*** Information supplied ***

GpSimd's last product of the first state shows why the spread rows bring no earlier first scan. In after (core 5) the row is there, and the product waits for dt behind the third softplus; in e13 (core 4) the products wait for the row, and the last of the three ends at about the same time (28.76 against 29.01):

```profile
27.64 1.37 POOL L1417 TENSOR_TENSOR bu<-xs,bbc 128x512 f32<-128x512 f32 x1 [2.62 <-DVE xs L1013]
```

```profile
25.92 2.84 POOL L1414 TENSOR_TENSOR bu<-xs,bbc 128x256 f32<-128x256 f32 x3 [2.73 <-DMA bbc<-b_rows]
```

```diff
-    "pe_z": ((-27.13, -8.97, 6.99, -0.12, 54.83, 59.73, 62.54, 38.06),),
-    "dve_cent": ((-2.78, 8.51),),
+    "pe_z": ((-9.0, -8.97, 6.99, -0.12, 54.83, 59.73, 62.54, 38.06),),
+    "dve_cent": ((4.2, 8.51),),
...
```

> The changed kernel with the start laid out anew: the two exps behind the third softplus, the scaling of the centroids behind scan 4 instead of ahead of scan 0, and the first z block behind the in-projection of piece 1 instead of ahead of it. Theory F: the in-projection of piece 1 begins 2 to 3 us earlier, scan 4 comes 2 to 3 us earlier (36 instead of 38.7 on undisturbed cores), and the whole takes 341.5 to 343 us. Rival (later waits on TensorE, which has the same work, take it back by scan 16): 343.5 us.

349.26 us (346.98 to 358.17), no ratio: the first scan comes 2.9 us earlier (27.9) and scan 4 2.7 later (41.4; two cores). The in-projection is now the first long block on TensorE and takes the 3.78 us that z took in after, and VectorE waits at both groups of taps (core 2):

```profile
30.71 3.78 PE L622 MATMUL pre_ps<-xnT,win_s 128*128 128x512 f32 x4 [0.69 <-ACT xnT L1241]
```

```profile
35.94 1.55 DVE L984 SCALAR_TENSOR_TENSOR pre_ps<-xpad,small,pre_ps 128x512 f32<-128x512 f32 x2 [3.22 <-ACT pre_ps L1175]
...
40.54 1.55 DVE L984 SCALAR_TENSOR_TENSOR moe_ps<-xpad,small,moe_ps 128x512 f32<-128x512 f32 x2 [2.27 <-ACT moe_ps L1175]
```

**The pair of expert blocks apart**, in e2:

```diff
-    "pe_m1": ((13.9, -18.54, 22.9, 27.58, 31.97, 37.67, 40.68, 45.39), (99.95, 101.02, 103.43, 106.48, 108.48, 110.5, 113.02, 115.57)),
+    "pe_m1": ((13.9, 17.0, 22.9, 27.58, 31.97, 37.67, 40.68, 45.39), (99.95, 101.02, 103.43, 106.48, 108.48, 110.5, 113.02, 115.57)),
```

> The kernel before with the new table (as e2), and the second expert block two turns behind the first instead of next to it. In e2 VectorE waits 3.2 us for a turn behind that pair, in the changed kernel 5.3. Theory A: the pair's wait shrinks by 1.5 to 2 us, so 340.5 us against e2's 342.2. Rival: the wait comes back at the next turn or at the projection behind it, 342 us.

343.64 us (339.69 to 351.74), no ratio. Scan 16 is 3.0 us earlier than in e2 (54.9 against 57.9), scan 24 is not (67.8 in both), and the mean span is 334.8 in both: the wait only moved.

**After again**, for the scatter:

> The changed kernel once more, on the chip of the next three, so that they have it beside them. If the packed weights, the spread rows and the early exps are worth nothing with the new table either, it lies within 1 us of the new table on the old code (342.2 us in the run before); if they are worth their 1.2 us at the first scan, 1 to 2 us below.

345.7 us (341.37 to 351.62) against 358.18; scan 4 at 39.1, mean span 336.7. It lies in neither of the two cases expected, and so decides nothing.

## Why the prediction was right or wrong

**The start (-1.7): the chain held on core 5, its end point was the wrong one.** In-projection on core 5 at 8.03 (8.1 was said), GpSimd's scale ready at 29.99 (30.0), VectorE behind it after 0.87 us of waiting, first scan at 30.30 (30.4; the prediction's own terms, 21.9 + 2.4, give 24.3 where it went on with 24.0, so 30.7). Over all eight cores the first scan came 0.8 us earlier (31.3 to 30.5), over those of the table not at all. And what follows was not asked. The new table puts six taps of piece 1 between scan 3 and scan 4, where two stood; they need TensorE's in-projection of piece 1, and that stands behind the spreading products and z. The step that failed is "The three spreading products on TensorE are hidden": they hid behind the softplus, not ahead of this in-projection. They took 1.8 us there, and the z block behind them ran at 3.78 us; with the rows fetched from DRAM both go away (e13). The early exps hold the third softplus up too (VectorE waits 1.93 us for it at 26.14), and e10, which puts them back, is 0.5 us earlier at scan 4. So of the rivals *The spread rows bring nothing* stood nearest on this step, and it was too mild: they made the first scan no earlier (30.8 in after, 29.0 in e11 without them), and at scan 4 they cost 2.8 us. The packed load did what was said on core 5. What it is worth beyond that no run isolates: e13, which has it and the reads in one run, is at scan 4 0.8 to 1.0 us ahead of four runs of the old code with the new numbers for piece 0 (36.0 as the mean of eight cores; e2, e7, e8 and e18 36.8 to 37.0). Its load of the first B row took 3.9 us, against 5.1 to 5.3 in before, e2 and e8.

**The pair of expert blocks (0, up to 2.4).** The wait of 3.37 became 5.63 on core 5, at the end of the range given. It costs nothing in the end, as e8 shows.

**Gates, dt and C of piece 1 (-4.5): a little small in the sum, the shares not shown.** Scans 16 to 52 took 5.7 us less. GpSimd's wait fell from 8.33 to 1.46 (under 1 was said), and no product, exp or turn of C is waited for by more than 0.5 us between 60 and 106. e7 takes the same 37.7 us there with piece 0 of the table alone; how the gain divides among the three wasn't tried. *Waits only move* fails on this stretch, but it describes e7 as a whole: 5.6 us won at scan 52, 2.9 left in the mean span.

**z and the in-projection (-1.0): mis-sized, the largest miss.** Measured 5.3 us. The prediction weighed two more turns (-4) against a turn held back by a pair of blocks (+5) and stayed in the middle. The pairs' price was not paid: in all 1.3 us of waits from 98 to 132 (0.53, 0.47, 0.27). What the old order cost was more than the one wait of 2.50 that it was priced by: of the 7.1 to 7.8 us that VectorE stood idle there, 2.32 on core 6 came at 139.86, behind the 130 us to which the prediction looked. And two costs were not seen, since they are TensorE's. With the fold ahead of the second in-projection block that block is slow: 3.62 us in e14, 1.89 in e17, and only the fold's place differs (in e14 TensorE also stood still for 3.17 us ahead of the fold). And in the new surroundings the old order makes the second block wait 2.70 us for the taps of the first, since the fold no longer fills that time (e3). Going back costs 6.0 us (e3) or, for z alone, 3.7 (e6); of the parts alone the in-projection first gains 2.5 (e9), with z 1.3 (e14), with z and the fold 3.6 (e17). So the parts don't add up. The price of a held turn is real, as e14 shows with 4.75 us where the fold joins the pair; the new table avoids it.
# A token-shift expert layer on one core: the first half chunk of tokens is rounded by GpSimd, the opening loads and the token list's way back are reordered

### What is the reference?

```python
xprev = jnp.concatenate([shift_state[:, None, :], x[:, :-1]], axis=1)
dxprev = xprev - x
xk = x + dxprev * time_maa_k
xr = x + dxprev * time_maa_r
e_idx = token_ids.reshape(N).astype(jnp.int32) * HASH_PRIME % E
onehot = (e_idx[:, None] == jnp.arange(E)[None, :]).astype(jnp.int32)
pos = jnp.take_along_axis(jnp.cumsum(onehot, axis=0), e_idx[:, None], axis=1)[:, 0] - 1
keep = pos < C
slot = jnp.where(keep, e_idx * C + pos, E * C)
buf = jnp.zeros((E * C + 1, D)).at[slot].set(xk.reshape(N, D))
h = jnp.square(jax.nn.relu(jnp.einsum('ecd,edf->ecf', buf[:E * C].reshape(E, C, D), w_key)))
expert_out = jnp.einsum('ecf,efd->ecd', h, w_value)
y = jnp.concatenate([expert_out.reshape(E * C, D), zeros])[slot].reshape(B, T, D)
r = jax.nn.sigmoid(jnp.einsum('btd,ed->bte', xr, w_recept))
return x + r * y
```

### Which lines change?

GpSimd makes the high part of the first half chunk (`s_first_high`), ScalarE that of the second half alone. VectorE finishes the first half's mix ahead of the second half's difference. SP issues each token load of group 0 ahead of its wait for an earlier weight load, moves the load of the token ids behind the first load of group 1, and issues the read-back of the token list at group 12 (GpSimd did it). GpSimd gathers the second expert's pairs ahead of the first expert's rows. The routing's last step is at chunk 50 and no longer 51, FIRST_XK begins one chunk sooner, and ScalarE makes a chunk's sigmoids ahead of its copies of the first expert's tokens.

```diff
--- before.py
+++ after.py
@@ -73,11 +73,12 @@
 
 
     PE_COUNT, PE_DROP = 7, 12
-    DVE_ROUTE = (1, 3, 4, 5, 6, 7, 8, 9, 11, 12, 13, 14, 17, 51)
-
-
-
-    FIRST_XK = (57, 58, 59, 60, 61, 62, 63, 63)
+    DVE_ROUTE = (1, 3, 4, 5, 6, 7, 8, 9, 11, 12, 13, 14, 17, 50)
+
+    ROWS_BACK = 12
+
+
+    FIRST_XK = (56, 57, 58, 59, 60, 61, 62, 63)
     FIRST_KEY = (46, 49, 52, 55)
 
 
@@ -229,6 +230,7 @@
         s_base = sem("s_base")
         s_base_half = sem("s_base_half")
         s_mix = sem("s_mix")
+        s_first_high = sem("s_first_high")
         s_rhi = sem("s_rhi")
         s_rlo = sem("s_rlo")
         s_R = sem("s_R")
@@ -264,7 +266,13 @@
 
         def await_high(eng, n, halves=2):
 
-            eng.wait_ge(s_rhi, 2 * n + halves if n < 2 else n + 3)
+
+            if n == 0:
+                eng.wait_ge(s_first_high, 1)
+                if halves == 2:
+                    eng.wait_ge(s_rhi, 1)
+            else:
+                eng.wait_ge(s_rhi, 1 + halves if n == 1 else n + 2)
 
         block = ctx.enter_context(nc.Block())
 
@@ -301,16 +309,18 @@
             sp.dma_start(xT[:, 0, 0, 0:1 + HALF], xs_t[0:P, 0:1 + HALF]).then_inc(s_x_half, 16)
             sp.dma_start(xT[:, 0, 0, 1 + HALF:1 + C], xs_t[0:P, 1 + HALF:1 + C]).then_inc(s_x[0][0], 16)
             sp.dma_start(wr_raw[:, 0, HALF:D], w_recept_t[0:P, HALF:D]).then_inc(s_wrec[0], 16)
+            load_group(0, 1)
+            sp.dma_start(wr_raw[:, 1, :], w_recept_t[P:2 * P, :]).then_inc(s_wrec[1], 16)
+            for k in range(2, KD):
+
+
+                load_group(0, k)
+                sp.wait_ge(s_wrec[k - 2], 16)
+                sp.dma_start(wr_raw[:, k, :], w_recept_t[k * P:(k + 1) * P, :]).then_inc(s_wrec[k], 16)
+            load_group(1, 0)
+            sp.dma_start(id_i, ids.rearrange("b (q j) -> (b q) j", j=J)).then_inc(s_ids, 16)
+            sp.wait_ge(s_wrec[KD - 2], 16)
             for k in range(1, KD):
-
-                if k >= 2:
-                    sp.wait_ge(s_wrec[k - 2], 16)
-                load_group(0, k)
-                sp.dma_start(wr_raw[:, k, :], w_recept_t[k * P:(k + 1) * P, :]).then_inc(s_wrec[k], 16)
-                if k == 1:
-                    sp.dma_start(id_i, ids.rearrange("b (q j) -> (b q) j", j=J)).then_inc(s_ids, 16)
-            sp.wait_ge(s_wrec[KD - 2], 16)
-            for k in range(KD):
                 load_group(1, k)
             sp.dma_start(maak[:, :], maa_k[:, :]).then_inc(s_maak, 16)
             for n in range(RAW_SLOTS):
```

*** End of Information supplied ***

§ **Try it**:
Where in the records above does the word "else" appear? Copy each line that holds it.

§ **Task answer**:
-            eng.wait_ge(s_rhi, 2 * n + halves if n < 2 else n + 3)
+            else:
+                eng.wait_ge(s_rhi, 1 + halves if n == 1 else n + 2)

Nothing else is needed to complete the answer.